The data below:

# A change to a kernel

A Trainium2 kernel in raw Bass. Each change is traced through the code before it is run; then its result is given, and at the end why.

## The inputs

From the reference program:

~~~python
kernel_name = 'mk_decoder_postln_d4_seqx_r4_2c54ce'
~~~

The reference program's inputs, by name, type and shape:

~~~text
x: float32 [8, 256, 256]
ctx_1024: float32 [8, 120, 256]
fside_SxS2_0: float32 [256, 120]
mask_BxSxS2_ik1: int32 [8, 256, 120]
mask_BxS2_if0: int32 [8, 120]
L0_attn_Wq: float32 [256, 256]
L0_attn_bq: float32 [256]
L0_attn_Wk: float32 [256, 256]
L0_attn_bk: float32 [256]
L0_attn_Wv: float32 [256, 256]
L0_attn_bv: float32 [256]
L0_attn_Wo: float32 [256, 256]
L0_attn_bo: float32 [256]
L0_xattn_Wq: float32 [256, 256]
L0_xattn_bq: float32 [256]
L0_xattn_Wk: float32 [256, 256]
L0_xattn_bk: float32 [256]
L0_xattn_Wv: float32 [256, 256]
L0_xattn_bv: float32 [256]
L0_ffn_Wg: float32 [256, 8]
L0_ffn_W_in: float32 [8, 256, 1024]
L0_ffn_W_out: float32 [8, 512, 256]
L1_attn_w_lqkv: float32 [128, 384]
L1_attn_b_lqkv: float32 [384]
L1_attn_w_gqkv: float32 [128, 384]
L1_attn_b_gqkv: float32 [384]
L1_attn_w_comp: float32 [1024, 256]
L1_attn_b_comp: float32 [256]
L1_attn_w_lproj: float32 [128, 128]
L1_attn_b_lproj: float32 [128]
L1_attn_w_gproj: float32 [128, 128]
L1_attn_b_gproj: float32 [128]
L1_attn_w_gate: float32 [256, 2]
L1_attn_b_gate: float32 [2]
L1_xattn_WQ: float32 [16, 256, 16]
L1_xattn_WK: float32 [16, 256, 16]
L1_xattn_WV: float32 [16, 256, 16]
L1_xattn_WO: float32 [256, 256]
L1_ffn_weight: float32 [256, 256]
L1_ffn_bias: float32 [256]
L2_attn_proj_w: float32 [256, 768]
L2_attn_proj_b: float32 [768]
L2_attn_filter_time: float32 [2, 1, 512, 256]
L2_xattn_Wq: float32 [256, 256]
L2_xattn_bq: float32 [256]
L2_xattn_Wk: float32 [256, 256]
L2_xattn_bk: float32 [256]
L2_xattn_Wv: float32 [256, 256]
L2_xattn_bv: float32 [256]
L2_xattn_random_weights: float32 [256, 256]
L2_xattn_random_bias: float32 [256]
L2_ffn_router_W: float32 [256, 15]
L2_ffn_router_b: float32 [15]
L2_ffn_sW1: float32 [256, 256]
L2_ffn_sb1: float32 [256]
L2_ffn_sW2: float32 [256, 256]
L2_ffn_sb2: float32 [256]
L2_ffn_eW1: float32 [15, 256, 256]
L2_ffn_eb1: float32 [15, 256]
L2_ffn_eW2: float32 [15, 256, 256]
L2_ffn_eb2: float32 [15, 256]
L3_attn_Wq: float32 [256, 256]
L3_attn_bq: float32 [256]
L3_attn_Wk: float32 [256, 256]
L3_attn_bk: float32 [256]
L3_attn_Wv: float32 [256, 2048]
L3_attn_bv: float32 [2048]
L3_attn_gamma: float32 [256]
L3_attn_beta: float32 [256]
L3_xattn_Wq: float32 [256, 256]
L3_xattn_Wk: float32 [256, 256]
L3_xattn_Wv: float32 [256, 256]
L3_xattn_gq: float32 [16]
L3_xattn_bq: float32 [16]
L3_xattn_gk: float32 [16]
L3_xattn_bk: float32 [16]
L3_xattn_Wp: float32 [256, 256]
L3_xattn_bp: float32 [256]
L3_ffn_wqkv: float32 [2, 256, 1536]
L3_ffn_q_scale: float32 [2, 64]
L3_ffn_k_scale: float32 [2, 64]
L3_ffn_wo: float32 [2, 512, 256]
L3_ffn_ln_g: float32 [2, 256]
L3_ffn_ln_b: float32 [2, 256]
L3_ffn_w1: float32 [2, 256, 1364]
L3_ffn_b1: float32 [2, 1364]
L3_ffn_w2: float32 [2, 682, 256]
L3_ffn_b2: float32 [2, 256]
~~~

End of The data.

_Your assignment_. Give back the whole listing. Match it exactly.

_Answer to this problem_.
# A change to a kernel

A Trainium2 kernel in raw Bass. Each change is traced through the code before it is run; then its result is given, and at the end why.

## The inputs

From the reference program:

~~~python
kernel_name = 'mk_decoder_postln_d4_seqx_r4_2c54ce'
~~~

The reference program's inputs, by name, type and shape:

~~~text
x: float32 [8, 256, 256]
ctx_1024: float32 [8, 120, 256]
fside_SxS2_0: float32 [256, 120]
mask_BxSxS2_ik1: int32 [8, 256, 120]
mask_BxS2_if0: int32 [8, 120]
L0_attn_Wq: float32 [256, 256]
L0_attn_bq: float32 [256]
L0_attn_Wk: float32 [256, 256]
L0_attn_bk: float32 [256]
L0_attn_Wv: float32 [256, 256]
L0_attn_bv: float32 [256]
L0_attn_Wo: float32 [256, 256]
L0_attn_bo: float32 [256]
L0_xattn_Wq: float32 [256, 256]
L0_xattn_bq: float32 [256]
L0_xattn_Wk: float32 [256, 256]
L0_xattn_bk: float32 [256]
L0_xattn_Wv: float32 [256, 256]
L0_xattn_bv: float32 [256]
L0_ffn_Wg: float32 [256, 8]
L0_ffn_W_in: float32 [8, 256, 1024]
L0_ffn_W_out: float32 [8, 512, 256]
L1_attn_w_lqkv: float32 [128, 384]
L1_attn_b_lqkv: float32 [384]
L1_attn_w_gqkv: float32 [128, 384]
L1_attn_b_gqkv: float32 [384]
L1_attn_w_comp: float32 [1024, 256]
L1_attn_b_comp: float32 [256]
L1_attn_w_lproj: float32 [128, 128]
L1_attn_b_lproj: float32 [128]
L1_attn_w_gproj: float32 [128, 128]
L1_attn_b_gproj: float32 [128]
L1_attn_w_gate: float32 [256, 2]
L1_attn_b_gate: float32 [2]
L1_xattn_WQ: float32 [16, 256, 16]
L1_xattn_WK: float32 [16, 256, 16]
L1_xattn_WV: float32 [16, 256, 16]
L1_xattn_WO: float32 [256, 256]
L1_ffn_weight: float32 [256, 256]
L1_ffn_bias: float32 [256]
L2_attn_proj_w: float32 [256, 768]
L2_attn_proj_b: float32 [768]
L2_attn_filter_time: float32 [2, 1, 512, 256]
L2_xattn_Wq: float32 [256, 256]
L2_xattn_bq: float32 [256]
L2_xattn_Wk: float32 [256, 256]
L2_xattn_bk: float32 [256]
L2_xattn_Wv: float32 [256, 256]
L2_xattn_bv: float32 [256]
L2_xattn_random_weights: float32 [256, 256]
L2_xattn_random_bias: float32 [256]
L2_ffn_router_W: float32 [256, 15]
L2_ffn_router_b: float32 [15]
L2_ffn_sW1: float32 [256, 256]
L2_ffn_sb1: float32 [256]
L2_ffn_sW2: float32 [256, 256]
L2_ffn_sb2: float32 [256]
L2_ffn_eW1: float32 [15, 256, 256]
L2_ffn_eb1: float32 [15, 256]
L2_ffn_eW2: float32 [15, 256, 256]
L2_ffn_eb2: float32 [15, 256]
L3_attn_Wq: float32 [256, 256]
L3_attn_bq: float32 [256]
L3_attn_Wk: float32 [256, 256]
L3_attn_bk: float32 [256]
L3_attn_Wv: float32 [256, 2048]
L3_attn_bv: float32 [2048]
L3_attn_gamma: float32 [256]
L3_attn_beta: float32 [256]
L3_xattn_Wq: float32 [256, 256]
L3_xattn_Wk: float32 [256, 256]
L3_xattn_Wv: float32 [256, 256]
L3_xattn_gq: float32 [16]
L3_xattn_bq: float32 [16]
L3_xattn_gk: float32 [16]
L3_xattn_bk: float32 [16]
L3_xattn_Wp: float32 [256, 256]
L3_xattn_bp: float32 [256]
L3_ffn_wqkv: float32 [2, 256, 1536]
L3_ffn_q_scale: float32 [2, 64]
L3_ffn_k_scale: float32 [2, 64]
L3_ffn_wo: float32 [2, 512, 256]
L3_ffn_ln_g: float32 [2, 256]
L3_ffn_ln_b: float32 [2, 256]
L3_ffn_w1: float32 [2, 256, 1364]
L3_ffn_b1: float32 [2, 1364]
L3_ffn_w2: float32 [2, 682, 256]
L3_ffn_b2: float32 [2, 256]
~~~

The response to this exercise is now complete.